Let Kubernetes handle the transaction
Kubernetes uses its own built-in tools to manage previous communications with a single pod. This shows that in general, it is sufficient to rely on Kubernetes's internal control of pods, and you don't have to worry about the creation, deletion, or replication of pods. However, sometimes at least some of the internal elements in applications that require Kubernetes management are visible to the underlying network. When this happens, the scenario must consider what to do with the lack of a permanent IP address.
Pods and node (Nodes)
In many ways, Kubernetes can be thought of as a pod management system, just like a container management system. Most of the infrastructure handles containers at the pod level, not at the container level. From the perspective of Kubernetes internal management, the organization level above pod is equivalent to a node, is a virtual machine, contains management and communication resources, and is the environment in which pod is deployed. Nodes themselves can also be created, destroyed, and replaced / redeployed internally. Whether at the node level or the pod level, their creation, destruction, redeployment, use, and extension are handled by internal processes called controllers (Controller).
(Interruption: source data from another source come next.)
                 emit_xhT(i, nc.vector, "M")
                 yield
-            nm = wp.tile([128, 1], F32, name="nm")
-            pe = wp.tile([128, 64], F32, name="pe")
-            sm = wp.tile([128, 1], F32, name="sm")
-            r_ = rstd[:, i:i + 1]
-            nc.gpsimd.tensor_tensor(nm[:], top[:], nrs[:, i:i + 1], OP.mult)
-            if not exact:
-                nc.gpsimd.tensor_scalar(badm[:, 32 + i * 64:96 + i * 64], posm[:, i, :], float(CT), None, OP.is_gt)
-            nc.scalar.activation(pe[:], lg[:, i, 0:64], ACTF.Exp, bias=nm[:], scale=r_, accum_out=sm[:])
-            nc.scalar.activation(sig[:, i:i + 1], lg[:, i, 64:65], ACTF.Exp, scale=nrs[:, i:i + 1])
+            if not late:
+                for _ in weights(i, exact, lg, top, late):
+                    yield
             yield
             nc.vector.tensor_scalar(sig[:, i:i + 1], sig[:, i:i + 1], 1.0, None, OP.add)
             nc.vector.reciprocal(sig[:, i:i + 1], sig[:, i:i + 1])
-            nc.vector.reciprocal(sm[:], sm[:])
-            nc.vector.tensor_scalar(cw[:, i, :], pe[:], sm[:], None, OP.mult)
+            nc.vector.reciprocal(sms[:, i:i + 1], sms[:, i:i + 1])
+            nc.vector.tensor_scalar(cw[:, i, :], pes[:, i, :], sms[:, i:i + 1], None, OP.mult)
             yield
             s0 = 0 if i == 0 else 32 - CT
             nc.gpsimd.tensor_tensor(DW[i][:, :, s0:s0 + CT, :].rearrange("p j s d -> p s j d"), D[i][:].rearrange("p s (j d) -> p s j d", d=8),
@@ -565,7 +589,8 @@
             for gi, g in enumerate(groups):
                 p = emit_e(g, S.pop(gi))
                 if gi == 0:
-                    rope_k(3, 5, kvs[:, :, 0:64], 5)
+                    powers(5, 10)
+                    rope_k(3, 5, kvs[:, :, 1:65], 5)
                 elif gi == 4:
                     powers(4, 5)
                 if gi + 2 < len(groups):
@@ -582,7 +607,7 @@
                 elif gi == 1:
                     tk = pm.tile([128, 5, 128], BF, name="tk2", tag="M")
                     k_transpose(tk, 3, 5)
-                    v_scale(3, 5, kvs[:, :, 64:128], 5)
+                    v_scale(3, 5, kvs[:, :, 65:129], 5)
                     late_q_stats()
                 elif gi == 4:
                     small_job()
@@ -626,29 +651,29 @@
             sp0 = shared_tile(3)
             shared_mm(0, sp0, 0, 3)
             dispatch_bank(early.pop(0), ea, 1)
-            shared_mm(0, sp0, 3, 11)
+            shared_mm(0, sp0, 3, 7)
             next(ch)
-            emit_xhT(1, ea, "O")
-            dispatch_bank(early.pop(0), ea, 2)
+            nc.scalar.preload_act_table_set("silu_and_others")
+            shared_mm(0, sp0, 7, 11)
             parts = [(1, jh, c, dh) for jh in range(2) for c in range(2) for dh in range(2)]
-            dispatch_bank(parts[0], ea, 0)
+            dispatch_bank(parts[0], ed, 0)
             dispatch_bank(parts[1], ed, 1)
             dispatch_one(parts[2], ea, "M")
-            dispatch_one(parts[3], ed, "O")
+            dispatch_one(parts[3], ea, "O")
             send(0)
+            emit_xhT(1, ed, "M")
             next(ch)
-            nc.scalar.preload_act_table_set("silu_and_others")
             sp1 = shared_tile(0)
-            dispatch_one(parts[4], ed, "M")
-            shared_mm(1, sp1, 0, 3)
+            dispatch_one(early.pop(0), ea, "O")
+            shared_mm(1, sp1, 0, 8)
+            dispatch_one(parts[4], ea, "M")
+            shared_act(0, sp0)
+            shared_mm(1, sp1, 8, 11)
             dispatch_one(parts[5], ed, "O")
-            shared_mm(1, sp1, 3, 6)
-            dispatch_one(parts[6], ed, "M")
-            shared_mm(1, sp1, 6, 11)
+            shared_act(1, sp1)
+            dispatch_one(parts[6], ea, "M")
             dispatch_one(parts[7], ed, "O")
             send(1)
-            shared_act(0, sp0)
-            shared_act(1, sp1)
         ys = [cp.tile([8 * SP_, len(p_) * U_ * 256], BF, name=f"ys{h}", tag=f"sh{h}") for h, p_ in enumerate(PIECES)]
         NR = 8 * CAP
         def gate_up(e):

Act as the "service" of the dispatcher
Service is the way Kubernetes handles containers and pods at the administrative level. However, as we mentioned above, it also abstracts functionally related or identical pods into services, and Kubernetes is at the service level when other elements in external clients and applications interact with pod. The service has a relatively stable IP address (used internally by Kubernetes). When a program needs to use functionality from a service, it makes a request to the service rather than to a single pod. The service then acts as a dispatcher and assigns a pod to process the request.
Scheduling and load distribution
When you look at this, you may wonder, will load balancing be carried out at the scheduling level? It is true. Kubernetes's service is a bit like a huge pool of devices, sending machines with the same function into a designated area as needed. As part of the scheduling process, it needs to fully consider management availability to avoid resource bottlenecks.
Let kube-proxy perform load balancing
The most basic type of load balancing in Kubernetes is actually load distribution (load distribution), which is easy to implement at the scheduling level. Kubernetes uses two methods of load distribution, both of which are performed through the kube-proxy function, which is responsible for managing the virtual IPs used by the service. The default mode for Kube-proxy is iptables, which supports fairly complex rule-based IP management. In iptables mode, the local method of load distribution is random selection-an incoming request is used to randomly select the pod in a service. The kube-proxy mode of previous versions (and the original default mode) is userspace, which uses circular load distribution, allocates the next available pod on the IP list, and then replaces (or replaces) the list.
Real load balancing: Ingress
We mentioned two methods of load balancing earlier, however, these are not really load balancing. In order to achieve real load balancing, the most popular, flexible and applied method in many fields is Ingress, which operates through a controller in a special Kubernetes pod. The controller includes an Ingress resource-- a set of rules that manage traffic and a daemon to which these rules are applied. The controller has its own built-in load balancing features and has some quite complex functions. You can also make Ingress resources include more complex load balancing rules to meet the load balancing functions and requirements of specific systems or vendors.
Use load balancer as a substitute
In addition to Ingress, you can also replace it with a load balancer type of service. The service uses an external load balancer based on cloud services. Load balancers can only be used with specific cloud service providers such as AWS, Azure, OpenStack, CloudStack, and Google Compute Engine, and the functionality of the balancer depends on the provider. In addition, other load balancing methods can be obtained from service providers and third parties.
Generally speaking, Ingress is recommended.
Currently, Ingress is the preferred load balancing method. Because it is executed inside the Kubernetes as a pod-based controller, access to Kubernetes functions is relatively unrestricted (unlike external load balancers, some of them may not be accessible at the pod level). The configurable rules contained in Ingress resources support very detailed and highly refined load balancing and can be customized according to the functional requirements and operating conditions of the application.
At this point, I believe you have a deeper understanding of "how to achieve load balancing in Kubernetes". You might as well do it in practice. Here is the website, more related content can enter the relevant channels to inquire, follow us, continue to learn!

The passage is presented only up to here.